Records from a data source:
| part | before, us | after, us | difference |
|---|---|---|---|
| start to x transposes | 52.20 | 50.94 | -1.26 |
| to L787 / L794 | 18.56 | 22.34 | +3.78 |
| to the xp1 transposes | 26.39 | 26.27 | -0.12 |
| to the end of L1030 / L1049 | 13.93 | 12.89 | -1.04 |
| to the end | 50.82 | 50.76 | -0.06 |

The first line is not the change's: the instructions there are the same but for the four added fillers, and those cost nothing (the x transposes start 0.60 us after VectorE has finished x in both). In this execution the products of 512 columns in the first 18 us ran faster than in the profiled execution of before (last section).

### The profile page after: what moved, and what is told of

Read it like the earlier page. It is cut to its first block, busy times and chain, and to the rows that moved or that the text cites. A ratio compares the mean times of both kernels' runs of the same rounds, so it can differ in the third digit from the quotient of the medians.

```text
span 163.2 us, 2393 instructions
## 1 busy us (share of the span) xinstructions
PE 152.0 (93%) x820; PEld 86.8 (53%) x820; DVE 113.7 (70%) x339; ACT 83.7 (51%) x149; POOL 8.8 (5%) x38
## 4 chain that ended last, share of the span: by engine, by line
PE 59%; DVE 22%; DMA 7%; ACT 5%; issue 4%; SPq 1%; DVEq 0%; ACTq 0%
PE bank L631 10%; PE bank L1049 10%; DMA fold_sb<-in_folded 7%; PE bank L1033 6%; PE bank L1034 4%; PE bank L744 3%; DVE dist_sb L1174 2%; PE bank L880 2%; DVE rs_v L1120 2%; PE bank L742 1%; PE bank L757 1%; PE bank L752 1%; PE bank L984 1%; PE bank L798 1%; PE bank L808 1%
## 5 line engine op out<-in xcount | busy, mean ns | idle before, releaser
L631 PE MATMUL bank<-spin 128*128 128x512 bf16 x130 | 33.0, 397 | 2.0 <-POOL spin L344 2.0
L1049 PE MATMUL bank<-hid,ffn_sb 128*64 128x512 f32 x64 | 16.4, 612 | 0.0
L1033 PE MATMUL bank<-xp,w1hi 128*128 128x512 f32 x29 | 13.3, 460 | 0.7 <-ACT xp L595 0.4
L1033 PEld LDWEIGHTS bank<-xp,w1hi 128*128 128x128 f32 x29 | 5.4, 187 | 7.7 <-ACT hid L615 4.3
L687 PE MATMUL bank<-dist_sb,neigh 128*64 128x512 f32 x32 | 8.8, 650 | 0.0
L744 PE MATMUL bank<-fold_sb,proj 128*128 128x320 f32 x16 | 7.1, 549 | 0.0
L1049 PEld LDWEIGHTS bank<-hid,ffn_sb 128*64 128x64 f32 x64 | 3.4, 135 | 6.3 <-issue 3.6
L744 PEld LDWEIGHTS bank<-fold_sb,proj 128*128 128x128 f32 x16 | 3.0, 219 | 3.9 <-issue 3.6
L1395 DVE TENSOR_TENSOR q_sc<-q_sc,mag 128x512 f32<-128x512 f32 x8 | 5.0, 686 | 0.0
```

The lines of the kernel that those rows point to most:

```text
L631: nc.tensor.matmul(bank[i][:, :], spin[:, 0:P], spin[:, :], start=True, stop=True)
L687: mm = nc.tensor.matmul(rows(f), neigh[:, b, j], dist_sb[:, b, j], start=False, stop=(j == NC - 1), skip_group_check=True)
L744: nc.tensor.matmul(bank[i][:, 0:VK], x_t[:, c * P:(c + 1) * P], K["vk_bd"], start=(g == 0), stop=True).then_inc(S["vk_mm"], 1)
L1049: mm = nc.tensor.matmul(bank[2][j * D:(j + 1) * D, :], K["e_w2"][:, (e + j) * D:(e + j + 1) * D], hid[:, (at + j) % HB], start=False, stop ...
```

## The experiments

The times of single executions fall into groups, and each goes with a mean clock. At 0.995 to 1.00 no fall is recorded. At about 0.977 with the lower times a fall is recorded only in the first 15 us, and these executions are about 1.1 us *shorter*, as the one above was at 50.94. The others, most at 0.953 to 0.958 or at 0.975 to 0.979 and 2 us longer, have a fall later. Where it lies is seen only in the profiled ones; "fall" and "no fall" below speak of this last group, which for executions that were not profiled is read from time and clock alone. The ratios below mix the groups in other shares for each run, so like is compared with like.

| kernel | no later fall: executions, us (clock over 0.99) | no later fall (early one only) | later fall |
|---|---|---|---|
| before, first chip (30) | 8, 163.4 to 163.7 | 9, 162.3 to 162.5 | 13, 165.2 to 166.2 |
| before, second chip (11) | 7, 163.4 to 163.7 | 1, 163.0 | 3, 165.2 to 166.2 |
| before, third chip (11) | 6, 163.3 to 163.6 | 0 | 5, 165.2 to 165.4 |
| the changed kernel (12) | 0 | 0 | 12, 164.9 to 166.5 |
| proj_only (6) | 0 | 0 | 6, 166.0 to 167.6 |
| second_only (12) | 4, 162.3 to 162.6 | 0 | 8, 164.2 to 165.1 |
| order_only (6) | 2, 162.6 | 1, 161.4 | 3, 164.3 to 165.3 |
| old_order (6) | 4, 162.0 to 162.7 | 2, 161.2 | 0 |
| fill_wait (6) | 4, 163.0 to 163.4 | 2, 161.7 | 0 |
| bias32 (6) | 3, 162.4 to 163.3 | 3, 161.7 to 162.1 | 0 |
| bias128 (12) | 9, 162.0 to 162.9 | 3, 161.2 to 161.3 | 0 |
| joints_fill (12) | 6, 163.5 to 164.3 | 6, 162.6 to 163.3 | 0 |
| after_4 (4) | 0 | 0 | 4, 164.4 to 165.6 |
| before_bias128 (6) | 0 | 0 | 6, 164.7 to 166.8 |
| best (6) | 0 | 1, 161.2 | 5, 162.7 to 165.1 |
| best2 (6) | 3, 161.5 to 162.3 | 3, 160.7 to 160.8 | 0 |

• **EXERCISE INSTRUCTIONS**
None of the records may be skipped; each is to be repeated exactly.

• **RESPONSE**
| part | before, us | after, us | difference |
|---|---|---|---|
| start to x transposes | 52.20 | 50.94 | -1.26 |
| to L787 / L794 | 18.56 | 22.34 | +3.78 |
| to the xp1 transposes | 26.39 | 26.27 | -0.12 |
| to the end of L1030 / L1049 | 13.93 | 12.89 | -1.04 |
| to the end | 50.82 | 50.76 | -0.06 |

The first line is not the change's: the instructions there are the same but for the four added fillers, and those cost nothing (the x transposes start 0.60 us after VectorE has finished x in both). In this execution the products of 512 columns in the first 18 us ran faster than in the profiled execution of before (last section).

### The profile page after: what moved, and what is told of

Read it like the earlier page. It is cut to its first block, busy times and chain, and to the rows that moved or that the text cites. A ratio compares the mean times of both kernels' runs of the same rounds, so it can differ in the third digit from the quotient of the medians.

```text
span 163.2 us, 2393 instructions
## 1 busy us (share of the span) xinstructions
PE 152.0 (93%) x820; PEld 86.8 (53%) x820; DVE 113.7 (70%) x339; ACT 83.7 (51%) x149; POOL 8.8 (5%) x38
## 4 chain that ended last, share of the span: by engine, by line
PE 59%; DVE 22%; DMA 7%; ACT 5%; issue 4%; SPq 1%; DVEq 0%; ACTq 0%
PE bank L631 10%; PE bank L1049 10%; DMA fold_sb<-in_folded 7%; PE bank L1033 6%; PE bank L1034 4%; PE bank L744 3%; DVE dist_sb L1174 2%; PE bank L880 2%; DVE rs_v L1120 2%; PE bank L742 1%; PE bank L757 1%; PE bank L752 1%; PE bank L984 1%; PE bank L798 1%; PE bank L808 1%
## 5 line engine op out<-in xcount | busy, mean ns | idle before, releaser
L631 PE MATMUL bank<-spin 128*128 128x512 bf16 x130 | 33.0, 397 | 2.0 <-POOL spin L344 2.0
L1049 PE MATMUL bank<-hid,ffn_sb 128*64 128x512 f32 x64 | 16.4, 612 | 0.0
L1033 PE MATMUL bank<-xp,w1hi 128*128 128x512 f32 x29 | 13.3, 460 | 0.7 <-ACT xp L595 0.4
L1033 PEld LDWEIGHTS bank<-xp,w1hi 128*128 128x128 f32 x29 | 5.4, 187 | 7.7 <-ACT hid L615 4.3
L687 PE MATMUL bank<-dist_sb,neigh 128*64 128x512 f32 x32 | 8.8, 650 | 0.0
L744 PE MATMUL bank<-fold_sb,proj 128*128 128x320 f32 x16 | 7.1, 549 | 0.0
L1049 PEld LDWEIGHTS bank<-hid,ffn_sb 128*64 128x64 f32 x64 | 3.4, 135 | 6.3 <-issue 3.6
L744 PEld LDWEIGHTS bank<-fold_sb,proj 128*128 128x128 f32 x16 | 3.0, 219 | 3.9 <-issue 3.6
L1395 DVE TENSOR_TENSOR q_sc<-q_sc,mag 128x512 f32<-128x512 f32 x8 | 5.0, 686 | 0.0
```

The lines of the kernel that those rows point to most:

```text
L631: nc.tensor.matmul(bank[i][:, :], spin[:, 0:P], spin[:, :], start=True, stop=True)
L687: mm = nc.tensor.matmul(rows(f), neigh[:, b, j], dist_sb[:, b, j], start=False, stop=(j == NC - 1), skip_group_check=True)
L744: nc.tensor.matmul(bank[i][:, 0:VK], x_t[:, c * P:(c + 1) * P], K["vk_bd"], start=(g == 0), stop=True).then_inc(S["vk_mm"], 1)
L1049: mm = nc.tensor.matmul(bank[2][j * D:(j + 1) * D, :], K["e_w2"][:, (e + j) * D:(e + j + 1) * D], hid[:, (at + j) % HB], start=False, stop ...
```

## The experiments

The times of single executions fall into groups, and each goes with a mean clock. At 0.995 to 1.00 no fall is recorded. At about 0.977 with the lower times a fall is recorded only in the first 15 us, and these executions are about 1.1 us *shorter*, as the one above was at 50.94. The others, most at 0.953 to 0.958 or at 0.975 to 0.979 and 2 us longer, have a fall later. Where it lies is seen only in the profiled ones; "fall" and "no fall" below speak of this last group, which for executions that were not profiled is read from time and clock alone. The ratios below mix the groups in other shares for each run, so like is compared with like.

| kernel | no later fall: executions, us (clock over 0.99) | no later fall (early one only) | later fall |
|---|---|---|---|
| before, first chip (30) | 8, 163.4 to 163.7 | 9, 162.3 to 162.5 | 13, 165.2 to 166.2 |
| before, second chip (11) | 7, 163.4 to 163.7 | 1, 163.0 | 3, 165.2 to 166.2 |
| before, third chip (11) | 6, 163.3 to 163.6 | 0 | 5, 165.2 to 165.4 |
| the changed kernel (12) | 0 | 0 | 12, 164.9 to 166.5 |
| proj_only (6) | 0 | 0 | 6, 166.0 to 167.6 |
| second_only (12) | 4, 162.3 to 162.6 | 0 | 8, 164.2 to 165.1 |
| order_only (6) | 2, 162.6 | 1, 161.4 | 3, 164.3 to 165.3 |
| old_order (6) | 4, 162.0 to 162.7 | 2, 161.2 | 0 |
| fill_wait (6) | 4, 163.0 to 163.4 | 2, 161.7 | 0 |
| bias32 (6) | 3, 162.4 to 163.3 | 3, 161.7 to 162.1 | 0 |
| bias128 (12) | 9, 162.0 to 162.9 | 3, 161.2 to 161.3 | 0 |
| joints_fill (12) | 6, 163.5 to 164.3 | 6, 162.6 to 163.3 | 0 |
| after_4 (4) | 0 | 0 | 4, 164.4 to 165.6 |
| before_bias128 (6) | 0 | 0 | 6, 164.7 to 166.8 |
| best (6) | 0 | 1, 161.2 | 5, 162.7 to 165.1 |
| best2 (6) | 3, 161.5 to 162.3 | 3, 160.7 to 160.8 | 0 |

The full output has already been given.